Он остановился. Обернулся. К Нему приближался мужчина с фигурой в форме груши, с форменными эполетами на плечах. Фу ослабил мышцы лица, надевая маску расслабленности, которая обычно внушала Его собеседникам чувство безопасности. К этой маске Он добавил еще и недоумевающий взгляд.
— Простите, — повторил мужчина, догнав Фу.
Он запыхался, что при его весе было неудивительно. Форменный костюм охранника — рубашка и брюки — был ему тесноват; на груди висел бейджик с именем Б. Стрингер. С такой фамилией в детстве ему, должно быть, спасения не было от задир, подумал Фу. Хотя не факт, что это настоящая фамилия.
— Такие наступили времена, — сказал Б. Стрингер. — Вы уж простите.
— А что случилось? — Фу огляделся, словно ища ответ на Свой вопрос, — Что-то не так?
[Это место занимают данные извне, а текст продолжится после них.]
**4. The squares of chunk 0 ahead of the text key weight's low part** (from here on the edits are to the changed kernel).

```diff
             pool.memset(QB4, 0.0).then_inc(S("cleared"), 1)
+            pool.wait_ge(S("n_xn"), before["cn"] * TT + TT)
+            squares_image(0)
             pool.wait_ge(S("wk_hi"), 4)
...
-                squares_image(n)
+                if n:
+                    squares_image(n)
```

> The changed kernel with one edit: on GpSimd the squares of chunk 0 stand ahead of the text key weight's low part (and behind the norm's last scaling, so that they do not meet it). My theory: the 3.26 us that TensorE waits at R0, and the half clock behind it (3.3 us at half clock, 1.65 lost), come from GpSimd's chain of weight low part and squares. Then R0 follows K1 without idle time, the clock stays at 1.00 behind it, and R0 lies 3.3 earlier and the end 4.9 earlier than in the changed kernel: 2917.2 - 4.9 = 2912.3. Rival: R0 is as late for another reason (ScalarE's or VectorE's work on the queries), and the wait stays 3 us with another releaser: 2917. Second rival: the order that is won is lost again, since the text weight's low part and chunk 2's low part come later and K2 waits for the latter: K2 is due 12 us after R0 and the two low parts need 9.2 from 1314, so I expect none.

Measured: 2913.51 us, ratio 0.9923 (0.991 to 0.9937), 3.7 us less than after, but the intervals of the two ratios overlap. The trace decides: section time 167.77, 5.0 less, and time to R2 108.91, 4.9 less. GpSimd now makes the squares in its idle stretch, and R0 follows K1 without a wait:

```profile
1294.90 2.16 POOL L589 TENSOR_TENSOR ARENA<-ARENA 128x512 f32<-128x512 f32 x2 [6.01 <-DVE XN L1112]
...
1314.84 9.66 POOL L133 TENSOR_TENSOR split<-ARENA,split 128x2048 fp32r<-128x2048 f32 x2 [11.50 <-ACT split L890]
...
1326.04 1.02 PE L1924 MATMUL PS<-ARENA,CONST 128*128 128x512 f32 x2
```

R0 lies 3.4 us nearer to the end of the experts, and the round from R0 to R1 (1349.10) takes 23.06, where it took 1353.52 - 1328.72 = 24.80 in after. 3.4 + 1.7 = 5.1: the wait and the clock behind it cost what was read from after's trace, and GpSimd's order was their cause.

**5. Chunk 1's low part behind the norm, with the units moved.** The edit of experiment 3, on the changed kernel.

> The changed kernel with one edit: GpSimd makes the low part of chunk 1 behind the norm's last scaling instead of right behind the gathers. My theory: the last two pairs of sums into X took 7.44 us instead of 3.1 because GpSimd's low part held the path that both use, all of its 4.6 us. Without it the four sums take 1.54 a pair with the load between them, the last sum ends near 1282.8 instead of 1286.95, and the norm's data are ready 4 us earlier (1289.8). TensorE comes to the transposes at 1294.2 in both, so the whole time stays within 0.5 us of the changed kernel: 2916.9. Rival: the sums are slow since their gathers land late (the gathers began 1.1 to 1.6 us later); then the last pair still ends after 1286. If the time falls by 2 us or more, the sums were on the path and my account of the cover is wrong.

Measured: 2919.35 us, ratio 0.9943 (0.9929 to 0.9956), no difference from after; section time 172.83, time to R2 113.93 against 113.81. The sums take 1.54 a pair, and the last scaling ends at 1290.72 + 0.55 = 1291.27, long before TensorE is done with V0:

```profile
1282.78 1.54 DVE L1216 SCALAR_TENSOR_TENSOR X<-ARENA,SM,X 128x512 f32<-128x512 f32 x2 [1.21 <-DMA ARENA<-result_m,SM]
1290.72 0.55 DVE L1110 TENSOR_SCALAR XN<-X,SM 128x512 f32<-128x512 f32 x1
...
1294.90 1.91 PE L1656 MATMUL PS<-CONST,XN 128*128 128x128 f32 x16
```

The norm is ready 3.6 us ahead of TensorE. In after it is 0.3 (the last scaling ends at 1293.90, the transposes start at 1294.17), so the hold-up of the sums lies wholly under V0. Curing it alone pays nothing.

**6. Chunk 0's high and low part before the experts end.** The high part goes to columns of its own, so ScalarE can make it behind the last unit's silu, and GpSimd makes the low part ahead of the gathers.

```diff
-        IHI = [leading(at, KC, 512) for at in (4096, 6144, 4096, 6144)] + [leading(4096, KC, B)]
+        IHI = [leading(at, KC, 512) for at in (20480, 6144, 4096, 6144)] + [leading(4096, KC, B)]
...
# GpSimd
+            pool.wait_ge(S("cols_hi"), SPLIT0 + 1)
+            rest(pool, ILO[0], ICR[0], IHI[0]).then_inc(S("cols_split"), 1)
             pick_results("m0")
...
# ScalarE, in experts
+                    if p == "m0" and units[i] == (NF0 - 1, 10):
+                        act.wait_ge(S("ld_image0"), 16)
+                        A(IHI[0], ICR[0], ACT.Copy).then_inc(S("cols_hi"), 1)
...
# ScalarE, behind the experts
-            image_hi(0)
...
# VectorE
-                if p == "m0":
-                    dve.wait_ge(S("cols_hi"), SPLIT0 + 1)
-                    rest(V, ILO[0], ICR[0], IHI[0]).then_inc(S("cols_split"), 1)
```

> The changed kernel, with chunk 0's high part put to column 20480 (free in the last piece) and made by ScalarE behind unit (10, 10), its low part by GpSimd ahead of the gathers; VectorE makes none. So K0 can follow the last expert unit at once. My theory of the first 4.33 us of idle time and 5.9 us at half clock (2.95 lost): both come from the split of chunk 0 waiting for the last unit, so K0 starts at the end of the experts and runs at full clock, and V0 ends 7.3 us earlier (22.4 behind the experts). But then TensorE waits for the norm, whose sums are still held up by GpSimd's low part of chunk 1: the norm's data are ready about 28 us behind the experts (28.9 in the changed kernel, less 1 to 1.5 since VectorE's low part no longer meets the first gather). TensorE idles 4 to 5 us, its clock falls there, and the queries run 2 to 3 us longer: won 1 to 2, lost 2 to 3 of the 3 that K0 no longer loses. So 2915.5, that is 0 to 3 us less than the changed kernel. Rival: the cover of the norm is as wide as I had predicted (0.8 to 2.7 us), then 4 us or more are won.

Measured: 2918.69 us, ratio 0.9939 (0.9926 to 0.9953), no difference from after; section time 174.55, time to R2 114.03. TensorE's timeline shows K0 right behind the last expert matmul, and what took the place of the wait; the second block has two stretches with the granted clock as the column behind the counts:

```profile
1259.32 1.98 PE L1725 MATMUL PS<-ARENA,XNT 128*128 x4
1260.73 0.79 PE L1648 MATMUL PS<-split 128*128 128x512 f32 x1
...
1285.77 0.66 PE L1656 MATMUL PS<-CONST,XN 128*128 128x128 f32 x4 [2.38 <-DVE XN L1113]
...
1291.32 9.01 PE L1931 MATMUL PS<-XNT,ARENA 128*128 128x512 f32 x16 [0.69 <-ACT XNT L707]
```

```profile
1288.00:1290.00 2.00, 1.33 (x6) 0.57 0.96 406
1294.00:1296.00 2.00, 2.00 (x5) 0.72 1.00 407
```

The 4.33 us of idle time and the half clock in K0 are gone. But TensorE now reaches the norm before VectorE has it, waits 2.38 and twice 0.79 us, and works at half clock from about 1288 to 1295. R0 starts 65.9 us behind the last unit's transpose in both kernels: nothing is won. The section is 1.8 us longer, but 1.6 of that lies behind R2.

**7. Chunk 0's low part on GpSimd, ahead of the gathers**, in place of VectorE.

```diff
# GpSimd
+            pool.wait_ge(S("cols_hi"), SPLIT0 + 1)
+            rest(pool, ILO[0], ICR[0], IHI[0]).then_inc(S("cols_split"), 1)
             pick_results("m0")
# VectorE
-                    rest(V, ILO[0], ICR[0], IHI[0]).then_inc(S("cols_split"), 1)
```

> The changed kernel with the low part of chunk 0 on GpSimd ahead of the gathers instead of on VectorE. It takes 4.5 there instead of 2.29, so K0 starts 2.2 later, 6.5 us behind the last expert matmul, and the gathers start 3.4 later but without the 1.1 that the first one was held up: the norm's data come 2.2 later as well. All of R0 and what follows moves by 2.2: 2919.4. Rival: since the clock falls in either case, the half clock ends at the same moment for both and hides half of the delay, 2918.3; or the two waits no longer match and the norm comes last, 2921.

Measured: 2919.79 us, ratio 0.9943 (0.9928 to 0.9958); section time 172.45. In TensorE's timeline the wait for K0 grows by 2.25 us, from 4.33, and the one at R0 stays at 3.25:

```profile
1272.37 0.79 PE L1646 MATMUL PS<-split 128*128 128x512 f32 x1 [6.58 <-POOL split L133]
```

— Да просто… — Б. Стрингер состроил унылую гримасу. — Ну, мы увидели вас на мониторе… у себя в охране, понимаете? Вы как будто… Я говорил им, что, вероятно, вы ищете какой-то магазин, но они сказали… Короче, извините, но могу я помочь вам как-нибудь?
Фу отреагировал так, как в данном случае было бы естественно отреагировать. Он стал выискивать вокруг Себя видеокамеры, хотя только что их все осмотрел.
— А что? — спросил Он. — Меня записали на камеру наблюдения?
— Террористы, — пожал плечами охранник. — Ирландцы, мусульмане, чеченцы, прочие бандиты. Вы не похожи ни на кого из них, но когда мы замечаем, что кто-то бродит без дела…
Фу выпучил глаза, эдакий недалекий обыватель.
— И вы подумали, что я?… — воскликнул Он и растянул губы в улыбке. — Извините, я просто разглядывал здешние красоты. Вообще-то я каждый день бываю тут неподалеку, но на рынок никогда не заходил. Потрясающе, правда? — И Он стал показывать декоративные элементы здания, которые якобы наиболее сильно затронули Его чувство прекрасного: серебристые драконы, золотые надписи на густо-бордовом фоне, богатая лепнина. Чувствуя Себя последним идиотом, Он еще некоторое время расписывал красоты старинной архитектуры и закончил следующим образом: — Хорошо хоть, что не взял с собой фотоаппарат. А то вы бы меня в два счета за решетку упрятали. Но вы всего лишь выполняете свою работу. Я понимаю. Хотите взглянуть на мои права или страховое свидетельство? Правда, я уже собирался уходить.
Б. Стрингер поднял руки, словно говоря: «Хватит, хватит».
— Я просто должен был спросить у вас. Пойду скажу, что все чисто. — И потом добавил доверительно: — Параноики они, право слово. Мне по три раза в час приходится спускаться и подниматься по лестнице. Ничего личного.
— Я так и думал, — добродушно ответил Фу.
Б. Стрингер махнул на прощание рукой, и Фу в ответ кивнул. Он двинулся дальше, туда, куда держал путь до встречи с охранником, — на Лиденхолл-плейс.
Но там Он замедлил шаги. Он чувствовал, как напряжение сковывает шею, плечи, грудь, оно заливало все Его тело, опускаясь все ниже. Все было напрасно, столько времени потрачено впустую, а ведь время для Него критично… Он хотел рвануть вслед за охранником и сделать его Своим утешительным призом, хотя и отдавал Себе отчет в том, какой непростительной глупостью стал бы такой поступок. Но теперь Ему придется начинать все сначала, а это опасно — начинать сначала, когда Его потребность столь велика. В таких обстоятельствах Он поневоле мог поступиться осторожностью и здравым смыслом. Он не мог этого допустить.
«Ты думаешь, что ты особенный, кретин? Думаешь, в тебе есть что-то интересное для кого-нибудь?»